:: DESCRIPTION OF THE TASK ::
Look through the listing below, and wherever a line has the string "maximum", pull it out.

(THE DATA Opens)

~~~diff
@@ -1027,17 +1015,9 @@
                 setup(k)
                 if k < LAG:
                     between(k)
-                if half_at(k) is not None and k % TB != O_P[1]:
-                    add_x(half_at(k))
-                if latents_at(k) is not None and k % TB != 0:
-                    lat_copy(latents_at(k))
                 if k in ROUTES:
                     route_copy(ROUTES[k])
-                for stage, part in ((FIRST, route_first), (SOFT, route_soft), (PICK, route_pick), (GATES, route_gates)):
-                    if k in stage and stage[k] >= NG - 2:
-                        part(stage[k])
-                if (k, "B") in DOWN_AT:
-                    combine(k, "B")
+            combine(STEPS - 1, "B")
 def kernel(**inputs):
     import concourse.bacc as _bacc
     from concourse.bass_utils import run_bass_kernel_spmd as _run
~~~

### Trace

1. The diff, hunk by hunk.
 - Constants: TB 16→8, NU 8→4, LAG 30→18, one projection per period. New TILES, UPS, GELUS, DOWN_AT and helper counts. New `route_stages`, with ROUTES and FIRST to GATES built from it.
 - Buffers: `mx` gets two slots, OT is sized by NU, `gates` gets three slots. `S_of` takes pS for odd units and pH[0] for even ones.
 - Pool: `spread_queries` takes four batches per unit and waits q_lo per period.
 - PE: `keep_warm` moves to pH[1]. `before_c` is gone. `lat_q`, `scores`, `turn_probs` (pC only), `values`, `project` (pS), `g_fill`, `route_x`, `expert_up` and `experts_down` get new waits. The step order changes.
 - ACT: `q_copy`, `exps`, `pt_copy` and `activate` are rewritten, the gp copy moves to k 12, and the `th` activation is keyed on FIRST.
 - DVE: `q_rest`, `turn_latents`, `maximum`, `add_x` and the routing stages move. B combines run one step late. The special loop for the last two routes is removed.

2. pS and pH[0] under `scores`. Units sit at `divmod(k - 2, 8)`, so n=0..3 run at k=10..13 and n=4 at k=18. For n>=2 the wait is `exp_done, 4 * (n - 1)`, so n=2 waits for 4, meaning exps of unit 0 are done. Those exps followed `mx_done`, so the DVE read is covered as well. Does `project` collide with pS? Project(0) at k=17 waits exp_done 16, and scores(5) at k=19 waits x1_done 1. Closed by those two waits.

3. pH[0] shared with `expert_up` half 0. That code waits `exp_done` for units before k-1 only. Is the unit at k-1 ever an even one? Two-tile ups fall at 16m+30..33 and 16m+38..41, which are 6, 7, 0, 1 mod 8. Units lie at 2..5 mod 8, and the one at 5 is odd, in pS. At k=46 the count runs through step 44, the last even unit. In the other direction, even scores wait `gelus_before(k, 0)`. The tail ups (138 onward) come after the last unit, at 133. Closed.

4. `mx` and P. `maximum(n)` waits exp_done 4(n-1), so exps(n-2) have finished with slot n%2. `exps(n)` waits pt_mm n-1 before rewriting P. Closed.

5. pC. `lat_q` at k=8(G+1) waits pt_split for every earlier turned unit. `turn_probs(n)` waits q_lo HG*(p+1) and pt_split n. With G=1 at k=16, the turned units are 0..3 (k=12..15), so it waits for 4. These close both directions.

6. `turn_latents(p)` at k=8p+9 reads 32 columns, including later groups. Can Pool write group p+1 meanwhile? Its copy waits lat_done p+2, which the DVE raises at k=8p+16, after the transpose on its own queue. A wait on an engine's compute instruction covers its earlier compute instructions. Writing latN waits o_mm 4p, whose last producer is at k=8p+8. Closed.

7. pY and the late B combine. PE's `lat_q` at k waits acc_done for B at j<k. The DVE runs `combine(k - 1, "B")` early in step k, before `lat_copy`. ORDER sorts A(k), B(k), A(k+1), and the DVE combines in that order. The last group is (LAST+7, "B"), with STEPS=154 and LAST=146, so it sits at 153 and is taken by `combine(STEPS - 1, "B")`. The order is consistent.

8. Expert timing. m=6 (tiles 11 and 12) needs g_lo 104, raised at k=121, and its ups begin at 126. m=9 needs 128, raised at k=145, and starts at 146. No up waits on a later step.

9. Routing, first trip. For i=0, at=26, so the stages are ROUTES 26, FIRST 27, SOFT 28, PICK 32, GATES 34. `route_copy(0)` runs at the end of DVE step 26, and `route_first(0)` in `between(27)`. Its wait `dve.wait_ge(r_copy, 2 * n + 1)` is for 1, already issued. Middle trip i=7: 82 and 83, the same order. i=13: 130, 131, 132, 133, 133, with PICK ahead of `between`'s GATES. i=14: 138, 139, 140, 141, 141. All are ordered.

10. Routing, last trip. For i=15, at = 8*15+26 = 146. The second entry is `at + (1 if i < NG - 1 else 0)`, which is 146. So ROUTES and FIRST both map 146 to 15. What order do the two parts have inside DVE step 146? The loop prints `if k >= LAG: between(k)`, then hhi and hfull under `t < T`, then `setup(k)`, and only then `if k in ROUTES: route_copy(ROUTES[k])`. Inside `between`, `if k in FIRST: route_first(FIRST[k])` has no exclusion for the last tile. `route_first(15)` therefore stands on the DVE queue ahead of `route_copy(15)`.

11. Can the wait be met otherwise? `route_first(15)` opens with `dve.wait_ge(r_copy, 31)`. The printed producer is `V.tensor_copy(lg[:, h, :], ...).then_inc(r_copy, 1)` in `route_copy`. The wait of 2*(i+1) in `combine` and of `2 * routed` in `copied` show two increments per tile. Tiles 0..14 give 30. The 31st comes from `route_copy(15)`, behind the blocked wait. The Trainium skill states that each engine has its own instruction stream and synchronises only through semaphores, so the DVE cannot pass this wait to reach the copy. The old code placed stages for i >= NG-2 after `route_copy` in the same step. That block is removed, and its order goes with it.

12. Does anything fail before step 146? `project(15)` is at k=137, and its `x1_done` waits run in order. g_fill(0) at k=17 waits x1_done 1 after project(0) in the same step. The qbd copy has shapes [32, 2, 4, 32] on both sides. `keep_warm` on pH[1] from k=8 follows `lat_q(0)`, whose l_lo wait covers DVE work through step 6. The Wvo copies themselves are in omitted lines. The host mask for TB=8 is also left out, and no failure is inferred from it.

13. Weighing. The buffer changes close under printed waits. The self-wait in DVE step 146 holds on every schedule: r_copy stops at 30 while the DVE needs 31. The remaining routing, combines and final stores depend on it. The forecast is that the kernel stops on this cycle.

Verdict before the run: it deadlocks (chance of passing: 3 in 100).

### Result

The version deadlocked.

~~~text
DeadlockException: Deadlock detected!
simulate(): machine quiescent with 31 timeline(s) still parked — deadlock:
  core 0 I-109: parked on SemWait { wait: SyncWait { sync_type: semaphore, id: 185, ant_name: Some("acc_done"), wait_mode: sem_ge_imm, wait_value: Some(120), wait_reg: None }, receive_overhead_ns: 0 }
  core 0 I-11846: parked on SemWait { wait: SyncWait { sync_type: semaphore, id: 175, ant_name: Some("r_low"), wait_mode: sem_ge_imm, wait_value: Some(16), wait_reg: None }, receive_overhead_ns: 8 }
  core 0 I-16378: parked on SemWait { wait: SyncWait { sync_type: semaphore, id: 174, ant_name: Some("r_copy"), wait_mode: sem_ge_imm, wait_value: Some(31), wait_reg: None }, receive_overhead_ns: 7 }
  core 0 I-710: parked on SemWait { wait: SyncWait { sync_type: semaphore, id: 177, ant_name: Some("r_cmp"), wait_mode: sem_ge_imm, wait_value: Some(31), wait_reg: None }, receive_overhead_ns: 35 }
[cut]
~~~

(THE DATA Closes)

:: ANSWER AREA ::
 - DVE: `q_rest`, `turn_latents`, `maximum`, `add_x` and the routing stages move. B combines run one step late. The special loop for the last two routes is removed.
4. `mx` and P. `maximum(n)` waits exp_done 4(n-1), so exps(n-2) have finished with slot n%2. `exps(n)` waits pt_mm n-1 before rewriting P. Closed.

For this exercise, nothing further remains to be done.